Material supplied START

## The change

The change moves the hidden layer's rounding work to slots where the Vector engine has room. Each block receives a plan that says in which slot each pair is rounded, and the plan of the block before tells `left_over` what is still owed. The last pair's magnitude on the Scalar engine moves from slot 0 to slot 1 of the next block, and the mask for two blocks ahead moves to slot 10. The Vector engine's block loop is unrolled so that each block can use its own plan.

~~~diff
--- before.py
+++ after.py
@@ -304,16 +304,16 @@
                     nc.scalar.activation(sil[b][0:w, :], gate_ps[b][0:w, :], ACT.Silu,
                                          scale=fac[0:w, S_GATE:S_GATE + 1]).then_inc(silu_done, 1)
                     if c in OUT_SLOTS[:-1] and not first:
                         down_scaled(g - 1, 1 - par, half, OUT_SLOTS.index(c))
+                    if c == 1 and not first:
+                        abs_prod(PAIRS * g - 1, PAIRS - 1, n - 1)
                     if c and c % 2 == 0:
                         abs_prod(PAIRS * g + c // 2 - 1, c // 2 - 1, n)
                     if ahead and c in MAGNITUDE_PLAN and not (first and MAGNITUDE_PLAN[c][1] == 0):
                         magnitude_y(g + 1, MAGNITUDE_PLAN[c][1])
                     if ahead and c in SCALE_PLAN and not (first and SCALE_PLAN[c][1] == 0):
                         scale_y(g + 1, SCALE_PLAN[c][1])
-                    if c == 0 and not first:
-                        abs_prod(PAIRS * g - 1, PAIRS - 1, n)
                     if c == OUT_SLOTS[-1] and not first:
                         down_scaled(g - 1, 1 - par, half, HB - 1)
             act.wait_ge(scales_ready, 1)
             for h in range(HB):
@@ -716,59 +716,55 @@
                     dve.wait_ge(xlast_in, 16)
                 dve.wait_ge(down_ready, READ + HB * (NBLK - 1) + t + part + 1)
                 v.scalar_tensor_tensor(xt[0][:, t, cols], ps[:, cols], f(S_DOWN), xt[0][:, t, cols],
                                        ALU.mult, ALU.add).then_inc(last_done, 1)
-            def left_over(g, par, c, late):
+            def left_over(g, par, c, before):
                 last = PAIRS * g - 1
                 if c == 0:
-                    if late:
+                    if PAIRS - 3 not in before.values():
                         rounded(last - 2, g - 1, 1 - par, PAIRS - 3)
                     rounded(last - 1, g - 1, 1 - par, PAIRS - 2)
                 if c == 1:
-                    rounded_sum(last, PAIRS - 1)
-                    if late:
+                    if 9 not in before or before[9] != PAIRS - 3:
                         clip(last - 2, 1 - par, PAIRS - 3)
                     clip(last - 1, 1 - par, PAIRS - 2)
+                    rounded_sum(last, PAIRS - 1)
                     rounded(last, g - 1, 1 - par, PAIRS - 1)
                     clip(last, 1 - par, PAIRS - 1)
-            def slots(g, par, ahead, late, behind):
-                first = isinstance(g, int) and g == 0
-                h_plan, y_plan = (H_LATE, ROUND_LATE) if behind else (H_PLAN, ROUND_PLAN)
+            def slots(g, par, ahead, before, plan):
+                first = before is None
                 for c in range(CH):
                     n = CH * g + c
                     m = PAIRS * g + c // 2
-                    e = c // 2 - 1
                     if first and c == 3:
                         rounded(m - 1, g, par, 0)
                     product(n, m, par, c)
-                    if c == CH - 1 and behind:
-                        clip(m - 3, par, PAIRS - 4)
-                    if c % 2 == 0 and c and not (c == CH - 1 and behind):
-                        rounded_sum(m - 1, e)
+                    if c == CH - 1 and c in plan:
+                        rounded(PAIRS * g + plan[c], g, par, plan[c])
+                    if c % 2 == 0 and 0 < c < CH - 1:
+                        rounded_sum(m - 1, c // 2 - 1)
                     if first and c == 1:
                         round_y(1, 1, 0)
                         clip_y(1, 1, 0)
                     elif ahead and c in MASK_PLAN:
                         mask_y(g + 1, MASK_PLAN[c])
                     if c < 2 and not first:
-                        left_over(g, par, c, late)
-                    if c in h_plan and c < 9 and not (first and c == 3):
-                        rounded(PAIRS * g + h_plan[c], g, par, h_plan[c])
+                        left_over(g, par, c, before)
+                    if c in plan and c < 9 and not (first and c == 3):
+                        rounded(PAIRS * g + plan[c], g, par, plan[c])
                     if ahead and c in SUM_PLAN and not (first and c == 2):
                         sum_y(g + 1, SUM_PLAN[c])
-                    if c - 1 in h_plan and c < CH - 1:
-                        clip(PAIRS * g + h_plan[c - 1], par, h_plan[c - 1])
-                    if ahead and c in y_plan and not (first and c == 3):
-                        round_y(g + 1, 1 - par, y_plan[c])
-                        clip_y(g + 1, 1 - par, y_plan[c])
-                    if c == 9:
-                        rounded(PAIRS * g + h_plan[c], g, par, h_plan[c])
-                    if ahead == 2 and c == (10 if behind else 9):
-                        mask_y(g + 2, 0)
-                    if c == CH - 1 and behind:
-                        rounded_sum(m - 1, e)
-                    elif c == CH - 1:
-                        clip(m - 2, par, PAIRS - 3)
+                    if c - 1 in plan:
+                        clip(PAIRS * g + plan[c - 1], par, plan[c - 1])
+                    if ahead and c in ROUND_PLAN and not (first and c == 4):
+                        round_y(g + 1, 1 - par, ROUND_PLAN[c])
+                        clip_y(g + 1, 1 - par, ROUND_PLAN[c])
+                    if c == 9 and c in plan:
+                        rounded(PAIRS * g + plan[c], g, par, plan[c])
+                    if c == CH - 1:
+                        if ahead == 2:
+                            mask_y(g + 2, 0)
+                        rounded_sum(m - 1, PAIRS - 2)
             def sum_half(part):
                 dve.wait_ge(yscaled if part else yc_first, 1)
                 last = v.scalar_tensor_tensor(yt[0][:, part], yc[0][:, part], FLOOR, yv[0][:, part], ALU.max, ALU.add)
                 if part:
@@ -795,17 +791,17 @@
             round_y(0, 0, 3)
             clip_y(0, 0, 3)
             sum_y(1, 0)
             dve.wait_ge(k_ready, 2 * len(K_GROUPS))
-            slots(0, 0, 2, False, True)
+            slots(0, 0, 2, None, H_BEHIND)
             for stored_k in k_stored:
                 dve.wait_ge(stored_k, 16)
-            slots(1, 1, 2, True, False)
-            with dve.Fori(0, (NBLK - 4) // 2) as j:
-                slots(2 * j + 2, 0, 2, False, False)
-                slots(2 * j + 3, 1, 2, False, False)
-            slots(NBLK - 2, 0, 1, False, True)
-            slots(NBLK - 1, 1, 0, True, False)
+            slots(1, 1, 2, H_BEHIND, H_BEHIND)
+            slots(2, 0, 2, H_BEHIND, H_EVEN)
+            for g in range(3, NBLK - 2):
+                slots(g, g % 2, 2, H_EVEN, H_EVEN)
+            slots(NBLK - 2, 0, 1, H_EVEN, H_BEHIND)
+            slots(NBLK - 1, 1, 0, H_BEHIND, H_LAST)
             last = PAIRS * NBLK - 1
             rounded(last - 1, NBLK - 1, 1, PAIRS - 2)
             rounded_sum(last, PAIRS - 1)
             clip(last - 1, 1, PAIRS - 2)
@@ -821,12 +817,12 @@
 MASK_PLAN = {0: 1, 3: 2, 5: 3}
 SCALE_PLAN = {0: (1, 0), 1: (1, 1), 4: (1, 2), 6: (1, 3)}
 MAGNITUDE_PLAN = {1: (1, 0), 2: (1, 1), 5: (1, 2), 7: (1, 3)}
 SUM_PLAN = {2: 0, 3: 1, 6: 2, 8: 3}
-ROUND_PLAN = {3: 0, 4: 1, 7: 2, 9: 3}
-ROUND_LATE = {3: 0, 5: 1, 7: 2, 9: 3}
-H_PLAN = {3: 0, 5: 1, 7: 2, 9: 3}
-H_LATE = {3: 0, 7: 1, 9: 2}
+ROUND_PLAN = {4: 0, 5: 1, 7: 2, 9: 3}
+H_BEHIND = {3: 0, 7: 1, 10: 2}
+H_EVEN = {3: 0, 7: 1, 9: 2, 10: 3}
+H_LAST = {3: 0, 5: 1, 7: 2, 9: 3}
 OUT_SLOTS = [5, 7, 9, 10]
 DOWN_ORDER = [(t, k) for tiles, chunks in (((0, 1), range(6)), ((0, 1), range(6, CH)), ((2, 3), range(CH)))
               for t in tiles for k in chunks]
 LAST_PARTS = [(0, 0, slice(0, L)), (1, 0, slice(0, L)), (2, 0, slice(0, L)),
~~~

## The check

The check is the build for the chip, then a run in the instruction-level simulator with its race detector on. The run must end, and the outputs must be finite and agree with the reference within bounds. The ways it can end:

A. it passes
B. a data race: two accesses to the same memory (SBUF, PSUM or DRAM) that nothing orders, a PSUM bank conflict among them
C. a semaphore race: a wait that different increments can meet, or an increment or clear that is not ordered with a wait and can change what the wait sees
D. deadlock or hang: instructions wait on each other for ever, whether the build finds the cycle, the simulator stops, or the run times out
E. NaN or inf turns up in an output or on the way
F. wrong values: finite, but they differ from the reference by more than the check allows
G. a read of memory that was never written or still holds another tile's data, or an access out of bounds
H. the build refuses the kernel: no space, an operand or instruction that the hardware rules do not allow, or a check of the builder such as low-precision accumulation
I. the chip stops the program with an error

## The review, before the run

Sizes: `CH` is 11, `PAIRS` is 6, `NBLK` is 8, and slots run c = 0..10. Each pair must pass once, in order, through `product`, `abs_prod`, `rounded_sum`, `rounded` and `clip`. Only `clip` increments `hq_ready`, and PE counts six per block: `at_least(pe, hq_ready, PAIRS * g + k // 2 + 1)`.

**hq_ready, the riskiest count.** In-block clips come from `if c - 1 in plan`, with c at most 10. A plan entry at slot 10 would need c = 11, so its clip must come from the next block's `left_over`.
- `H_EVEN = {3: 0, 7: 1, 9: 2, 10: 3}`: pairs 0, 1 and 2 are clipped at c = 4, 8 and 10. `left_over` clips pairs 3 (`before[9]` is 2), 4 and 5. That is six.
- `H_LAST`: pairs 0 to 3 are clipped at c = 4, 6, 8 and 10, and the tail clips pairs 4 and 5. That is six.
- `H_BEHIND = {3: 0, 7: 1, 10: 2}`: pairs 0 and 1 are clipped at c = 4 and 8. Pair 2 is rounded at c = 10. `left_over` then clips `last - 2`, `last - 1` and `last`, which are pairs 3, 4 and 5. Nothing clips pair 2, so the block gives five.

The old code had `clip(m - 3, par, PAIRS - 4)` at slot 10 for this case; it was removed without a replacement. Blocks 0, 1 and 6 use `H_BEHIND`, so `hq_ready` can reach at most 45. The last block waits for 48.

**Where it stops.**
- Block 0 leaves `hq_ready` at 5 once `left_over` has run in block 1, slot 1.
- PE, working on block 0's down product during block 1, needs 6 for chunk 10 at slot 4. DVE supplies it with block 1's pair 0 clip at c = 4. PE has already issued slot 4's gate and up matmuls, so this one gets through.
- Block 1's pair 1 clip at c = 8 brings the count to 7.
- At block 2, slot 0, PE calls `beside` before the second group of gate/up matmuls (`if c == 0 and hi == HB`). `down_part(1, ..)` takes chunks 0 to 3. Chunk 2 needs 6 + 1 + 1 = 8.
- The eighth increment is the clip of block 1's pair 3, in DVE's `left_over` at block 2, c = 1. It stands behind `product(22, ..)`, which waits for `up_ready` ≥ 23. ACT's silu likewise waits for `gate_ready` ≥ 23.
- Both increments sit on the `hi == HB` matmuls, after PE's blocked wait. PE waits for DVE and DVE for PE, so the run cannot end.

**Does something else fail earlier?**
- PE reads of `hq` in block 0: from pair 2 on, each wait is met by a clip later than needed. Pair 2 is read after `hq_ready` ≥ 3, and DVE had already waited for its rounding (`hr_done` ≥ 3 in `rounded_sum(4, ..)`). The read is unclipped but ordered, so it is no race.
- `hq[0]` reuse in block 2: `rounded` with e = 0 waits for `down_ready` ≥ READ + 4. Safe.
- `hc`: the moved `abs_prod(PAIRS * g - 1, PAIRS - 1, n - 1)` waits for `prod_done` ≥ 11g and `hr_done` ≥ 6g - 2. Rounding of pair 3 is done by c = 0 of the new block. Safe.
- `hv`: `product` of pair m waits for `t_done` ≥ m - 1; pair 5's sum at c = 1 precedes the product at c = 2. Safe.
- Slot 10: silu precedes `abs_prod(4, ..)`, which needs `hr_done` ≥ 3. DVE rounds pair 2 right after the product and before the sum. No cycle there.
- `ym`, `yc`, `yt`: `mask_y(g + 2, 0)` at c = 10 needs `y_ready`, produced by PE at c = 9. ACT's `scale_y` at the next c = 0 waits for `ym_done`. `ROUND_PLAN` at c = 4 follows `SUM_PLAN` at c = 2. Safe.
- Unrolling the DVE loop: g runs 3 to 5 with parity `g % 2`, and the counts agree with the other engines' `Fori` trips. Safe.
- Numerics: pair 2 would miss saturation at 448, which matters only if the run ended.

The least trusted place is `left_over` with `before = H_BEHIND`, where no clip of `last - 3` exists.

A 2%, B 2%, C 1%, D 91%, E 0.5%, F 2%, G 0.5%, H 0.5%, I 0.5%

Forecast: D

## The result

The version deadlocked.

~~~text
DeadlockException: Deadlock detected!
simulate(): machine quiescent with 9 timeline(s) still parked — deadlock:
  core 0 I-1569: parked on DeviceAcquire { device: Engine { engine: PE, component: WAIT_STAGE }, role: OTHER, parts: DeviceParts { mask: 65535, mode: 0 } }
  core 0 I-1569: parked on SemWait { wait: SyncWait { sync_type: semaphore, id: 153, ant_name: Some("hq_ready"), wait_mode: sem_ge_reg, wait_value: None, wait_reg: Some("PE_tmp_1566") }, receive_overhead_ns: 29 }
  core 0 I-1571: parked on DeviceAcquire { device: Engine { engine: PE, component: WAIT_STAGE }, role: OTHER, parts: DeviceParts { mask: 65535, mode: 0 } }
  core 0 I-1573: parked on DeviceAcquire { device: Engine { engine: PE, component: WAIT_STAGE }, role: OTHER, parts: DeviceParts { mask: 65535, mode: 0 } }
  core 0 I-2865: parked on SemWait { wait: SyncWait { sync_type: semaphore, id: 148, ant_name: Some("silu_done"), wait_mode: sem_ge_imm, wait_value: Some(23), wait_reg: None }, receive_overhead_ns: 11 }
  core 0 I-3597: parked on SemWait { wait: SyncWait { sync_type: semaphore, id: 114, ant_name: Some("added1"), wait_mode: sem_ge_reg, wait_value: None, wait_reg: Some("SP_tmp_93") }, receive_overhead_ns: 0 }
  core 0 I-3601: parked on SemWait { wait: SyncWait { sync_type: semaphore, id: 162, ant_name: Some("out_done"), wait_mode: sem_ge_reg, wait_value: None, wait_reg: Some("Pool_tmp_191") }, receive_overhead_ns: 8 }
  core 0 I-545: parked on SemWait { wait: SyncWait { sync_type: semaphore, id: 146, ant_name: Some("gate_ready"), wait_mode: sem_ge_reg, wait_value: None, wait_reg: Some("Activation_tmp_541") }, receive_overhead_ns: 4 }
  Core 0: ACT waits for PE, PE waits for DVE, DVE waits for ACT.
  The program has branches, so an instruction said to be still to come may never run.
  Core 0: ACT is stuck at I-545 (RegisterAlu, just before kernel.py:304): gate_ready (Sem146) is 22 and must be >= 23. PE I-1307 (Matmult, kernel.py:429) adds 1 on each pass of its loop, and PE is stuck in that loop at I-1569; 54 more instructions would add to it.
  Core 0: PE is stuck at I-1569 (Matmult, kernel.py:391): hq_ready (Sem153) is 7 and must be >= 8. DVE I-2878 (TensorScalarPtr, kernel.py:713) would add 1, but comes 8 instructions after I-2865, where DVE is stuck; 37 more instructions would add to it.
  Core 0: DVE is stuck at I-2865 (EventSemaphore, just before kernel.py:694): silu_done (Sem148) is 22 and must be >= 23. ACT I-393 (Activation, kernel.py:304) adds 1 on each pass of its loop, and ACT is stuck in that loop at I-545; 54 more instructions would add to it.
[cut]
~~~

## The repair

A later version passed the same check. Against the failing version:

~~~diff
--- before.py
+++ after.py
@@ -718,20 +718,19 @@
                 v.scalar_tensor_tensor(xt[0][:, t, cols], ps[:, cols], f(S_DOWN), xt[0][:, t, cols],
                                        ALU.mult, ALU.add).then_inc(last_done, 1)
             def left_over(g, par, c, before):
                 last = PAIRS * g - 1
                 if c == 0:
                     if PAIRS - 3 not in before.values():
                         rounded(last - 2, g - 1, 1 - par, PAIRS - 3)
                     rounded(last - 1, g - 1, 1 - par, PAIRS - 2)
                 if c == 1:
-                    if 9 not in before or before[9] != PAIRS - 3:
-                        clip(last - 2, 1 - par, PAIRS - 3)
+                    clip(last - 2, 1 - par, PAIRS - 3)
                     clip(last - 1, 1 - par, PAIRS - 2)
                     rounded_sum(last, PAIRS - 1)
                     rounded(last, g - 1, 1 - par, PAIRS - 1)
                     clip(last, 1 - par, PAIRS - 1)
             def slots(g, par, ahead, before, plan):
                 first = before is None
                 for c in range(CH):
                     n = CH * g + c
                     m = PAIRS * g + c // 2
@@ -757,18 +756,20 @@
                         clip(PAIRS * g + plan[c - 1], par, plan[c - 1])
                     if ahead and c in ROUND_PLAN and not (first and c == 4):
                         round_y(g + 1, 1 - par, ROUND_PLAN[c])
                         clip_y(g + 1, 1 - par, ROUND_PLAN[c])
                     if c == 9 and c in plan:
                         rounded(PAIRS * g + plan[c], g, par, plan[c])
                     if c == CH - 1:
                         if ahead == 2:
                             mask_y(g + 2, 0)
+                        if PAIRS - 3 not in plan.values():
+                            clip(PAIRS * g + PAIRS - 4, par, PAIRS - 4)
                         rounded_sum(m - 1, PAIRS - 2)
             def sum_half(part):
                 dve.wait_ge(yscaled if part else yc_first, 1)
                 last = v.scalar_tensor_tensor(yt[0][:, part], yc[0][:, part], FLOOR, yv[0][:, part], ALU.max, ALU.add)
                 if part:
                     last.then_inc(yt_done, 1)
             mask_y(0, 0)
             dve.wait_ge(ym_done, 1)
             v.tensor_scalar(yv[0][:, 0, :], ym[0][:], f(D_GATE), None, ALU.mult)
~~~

Material supplied END

▶ What you need to do: All lines above between those holding "Forecast: D" and "core 0 I-3597: parked", inclusive, must be set down unchanged, and no other line may be included.

▶ Result of the task:
Forecast: D

## The result

The version deadlocked.

~~~text
DeadlockException: Deadlock detected!
simulate(): machine quiescent with 9 timeline(s) still parked — deadlock:
  core 0 I-1569: parked on DeviceAcquire { device: Engine { engine: PE, component: WAIT_STAGE }, role: OTHER, parts: DeviceParts { mask: 65535, mode: 0 } }
  core 0 I-1569: parked on SemWait { wait: SyncWait { sync_type: semaphore, id: 153, ant_name: Some("hq_ready"), wait_mode: sem_ge_reg, wait_value: None, wait_reg: Some("PE_tmp_1566") }, receive_overhead_ns: 29 }
  core 0 I-1571: parked on DeviceAcquire { device: Engine { engine: PE, component: WAIT_STAGE }, role: OTHER, parts: DeviceParts { mask: 65535, mode: 0 } }
  core 0 I-1573: parked on DeviceAcquire { device: Engine { engine: PE, component: WAIT_STAGE }, role: OTHER, parts: DeviceParts { mask: 65535, mode: 0 } }
  core 0 I-2865: parked on SemWait { wait: SyncWait { sync_type: semaphore, id: 148, ant_name: Some("silu_done"), wait_mode: sem_ge_imm, wait_value: Some(23), wait_reg: None }, receive_overhead_ns: 11 }
  core 0 I-3597: parked on SemWait { wait: SyncWait { sync_type: semaphore, id: 114, ant_name: Some("added1"), wait_mode: sem_ge_reg, wait_value: None, wait_reg: Some("SP_tmp_93") }, receive_overhead_ns: 0 }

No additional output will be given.